Action item
Scan the data below. Pull out each line where "gate" occurs.

Records to process
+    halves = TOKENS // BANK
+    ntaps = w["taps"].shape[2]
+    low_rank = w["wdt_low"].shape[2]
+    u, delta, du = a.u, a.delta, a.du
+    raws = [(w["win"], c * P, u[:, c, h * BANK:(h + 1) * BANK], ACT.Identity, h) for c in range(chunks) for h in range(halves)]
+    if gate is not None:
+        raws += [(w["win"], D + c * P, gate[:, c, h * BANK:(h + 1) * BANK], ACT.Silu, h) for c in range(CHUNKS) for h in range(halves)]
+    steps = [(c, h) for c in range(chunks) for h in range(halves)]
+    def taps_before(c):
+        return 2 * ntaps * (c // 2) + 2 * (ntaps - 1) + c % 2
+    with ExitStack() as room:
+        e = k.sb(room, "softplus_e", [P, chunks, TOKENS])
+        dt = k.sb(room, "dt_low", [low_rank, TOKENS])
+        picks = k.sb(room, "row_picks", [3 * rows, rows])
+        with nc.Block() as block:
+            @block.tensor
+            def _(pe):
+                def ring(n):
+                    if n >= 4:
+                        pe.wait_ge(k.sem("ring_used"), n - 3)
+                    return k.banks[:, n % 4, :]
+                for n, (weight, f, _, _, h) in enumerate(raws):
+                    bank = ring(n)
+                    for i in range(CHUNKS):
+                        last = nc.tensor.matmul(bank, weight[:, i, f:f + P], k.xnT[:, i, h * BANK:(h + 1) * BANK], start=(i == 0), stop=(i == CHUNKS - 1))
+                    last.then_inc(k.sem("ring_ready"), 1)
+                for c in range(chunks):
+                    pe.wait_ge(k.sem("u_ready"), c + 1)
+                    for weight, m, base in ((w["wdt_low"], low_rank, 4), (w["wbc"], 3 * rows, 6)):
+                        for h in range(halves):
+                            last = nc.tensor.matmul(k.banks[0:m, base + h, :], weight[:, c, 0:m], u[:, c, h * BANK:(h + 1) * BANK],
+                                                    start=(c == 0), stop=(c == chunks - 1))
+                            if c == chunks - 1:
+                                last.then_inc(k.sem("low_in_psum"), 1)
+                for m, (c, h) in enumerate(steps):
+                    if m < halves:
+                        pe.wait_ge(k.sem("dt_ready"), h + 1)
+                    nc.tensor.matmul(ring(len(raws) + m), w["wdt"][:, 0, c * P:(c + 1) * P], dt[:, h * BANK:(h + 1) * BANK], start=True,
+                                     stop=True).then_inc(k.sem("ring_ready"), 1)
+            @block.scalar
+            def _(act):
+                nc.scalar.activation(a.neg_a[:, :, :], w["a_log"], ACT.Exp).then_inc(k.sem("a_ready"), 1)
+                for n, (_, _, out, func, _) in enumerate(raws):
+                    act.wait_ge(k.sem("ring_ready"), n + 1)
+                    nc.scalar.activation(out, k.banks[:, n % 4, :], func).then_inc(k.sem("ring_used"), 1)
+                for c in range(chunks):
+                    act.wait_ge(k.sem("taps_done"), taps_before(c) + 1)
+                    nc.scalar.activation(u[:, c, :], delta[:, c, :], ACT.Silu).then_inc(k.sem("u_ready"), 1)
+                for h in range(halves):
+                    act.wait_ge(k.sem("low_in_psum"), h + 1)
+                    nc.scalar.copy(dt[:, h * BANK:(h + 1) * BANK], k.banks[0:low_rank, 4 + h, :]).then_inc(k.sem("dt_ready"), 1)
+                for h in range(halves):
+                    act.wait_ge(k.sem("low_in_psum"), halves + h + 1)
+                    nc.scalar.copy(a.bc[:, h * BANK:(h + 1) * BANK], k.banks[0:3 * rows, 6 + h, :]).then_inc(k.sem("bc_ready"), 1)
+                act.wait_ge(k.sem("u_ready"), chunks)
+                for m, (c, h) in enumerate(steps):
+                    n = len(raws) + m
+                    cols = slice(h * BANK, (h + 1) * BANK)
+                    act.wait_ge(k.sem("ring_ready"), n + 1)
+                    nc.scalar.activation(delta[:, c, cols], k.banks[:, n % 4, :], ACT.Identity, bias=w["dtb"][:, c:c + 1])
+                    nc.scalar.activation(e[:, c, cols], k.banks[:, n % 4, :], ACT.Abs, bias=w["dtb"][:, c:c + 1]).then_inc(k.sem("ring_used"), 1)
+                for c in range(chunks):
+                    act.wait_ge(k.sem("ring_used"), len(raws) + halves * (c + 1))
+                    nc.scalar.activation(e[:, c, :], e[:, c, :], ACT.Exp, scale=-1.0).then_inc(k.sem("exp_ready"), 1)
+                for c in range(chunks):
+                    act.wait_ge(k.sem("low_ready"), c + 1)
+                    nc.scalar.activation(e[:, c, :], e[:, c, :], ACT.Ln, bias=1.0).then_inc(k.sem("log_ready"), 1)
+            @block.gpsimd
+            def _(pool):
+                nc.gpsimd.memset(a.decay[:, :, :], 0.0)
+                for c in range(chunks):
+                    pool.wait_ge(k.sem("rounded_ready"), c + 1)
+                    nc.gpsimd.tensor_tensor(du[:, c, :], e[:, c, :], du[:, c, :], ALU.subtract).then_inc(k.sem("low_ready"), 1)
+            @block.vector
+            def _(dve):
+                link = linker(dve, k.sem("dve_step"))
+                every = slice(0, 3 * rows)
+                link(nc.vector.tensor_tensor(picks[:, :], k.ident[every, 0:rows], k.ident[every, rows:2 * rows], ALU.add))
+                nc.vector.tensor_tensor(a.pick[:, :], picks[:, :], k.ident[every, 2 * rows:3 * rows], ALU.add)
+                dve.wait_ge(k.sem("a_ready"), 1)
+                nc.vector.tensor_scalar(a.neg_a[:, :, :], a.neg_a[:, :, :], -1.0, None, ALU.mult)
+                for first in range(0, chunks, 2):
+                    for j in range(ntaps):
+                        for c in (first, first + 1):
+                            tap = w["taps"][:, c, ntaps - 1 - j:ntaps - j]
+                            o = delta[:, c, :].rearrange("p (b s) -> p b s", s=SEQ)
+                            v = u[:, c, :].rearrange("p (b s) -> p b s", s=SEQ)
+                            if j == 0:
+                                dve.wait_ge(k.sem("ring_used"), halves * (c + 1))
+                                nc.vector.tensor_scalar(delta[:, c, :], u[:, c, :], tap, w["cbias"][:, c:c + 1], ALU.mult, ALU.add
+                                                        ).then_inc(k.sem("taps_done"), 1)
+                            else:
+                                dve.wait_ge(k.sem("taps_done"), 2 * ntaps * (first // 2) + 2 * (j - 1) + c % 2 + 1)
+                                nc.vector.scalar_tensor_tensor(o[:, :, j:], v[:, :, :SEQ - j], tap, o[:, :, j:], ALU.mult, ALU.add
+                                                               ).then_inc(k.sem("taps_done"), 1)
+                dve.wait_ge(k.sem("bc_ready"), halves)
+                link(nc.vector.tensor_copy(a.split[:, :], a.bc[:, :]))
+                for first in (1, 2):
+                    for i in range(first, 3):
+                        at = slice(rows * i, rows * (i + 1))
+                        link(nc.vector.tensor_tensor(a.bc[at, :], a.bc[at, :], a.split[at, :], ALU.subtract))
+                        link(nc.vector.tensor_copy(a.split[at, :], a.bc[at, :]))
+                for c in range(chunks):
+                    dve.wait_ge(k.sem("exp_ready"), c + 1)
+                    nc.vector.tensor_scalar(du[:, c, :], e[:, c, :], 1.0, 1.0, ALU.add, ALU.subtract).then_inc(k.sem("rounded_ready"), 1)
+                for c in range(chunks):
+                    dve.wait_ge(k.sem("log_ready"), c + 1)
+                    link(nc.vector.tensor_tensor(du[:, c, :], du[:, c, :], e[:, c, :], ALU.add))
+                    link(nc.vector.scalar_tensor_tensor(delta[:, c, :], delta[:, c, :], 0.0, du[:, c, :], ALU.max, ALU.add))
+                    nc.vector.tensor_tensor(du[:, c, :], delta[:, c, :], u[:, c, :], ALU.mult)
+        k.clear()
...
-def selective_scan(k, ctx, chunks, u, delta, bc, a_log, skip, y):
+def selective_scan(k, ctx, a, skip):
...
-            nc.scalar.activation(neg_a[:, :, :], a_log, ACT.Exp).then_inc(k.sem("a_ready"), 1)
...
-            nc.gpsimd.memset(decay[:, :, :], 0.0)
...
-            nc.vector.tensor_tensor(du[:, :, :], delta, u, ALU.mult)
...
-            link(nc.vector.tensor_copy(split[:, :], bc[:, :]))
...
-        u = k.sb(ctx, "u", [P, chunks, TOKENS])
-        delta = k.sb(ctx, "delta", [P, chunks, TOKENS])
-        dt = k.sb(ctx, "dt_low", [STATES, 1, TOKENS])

Answer for the task
+    if gate is not None:
+        raws += [(w["win"], D + c * P, gate[:, c, h * BANK:(h + 1) * BANK], ACT.Silu, h) for c in range(CHUNKS) for h in range(halves)]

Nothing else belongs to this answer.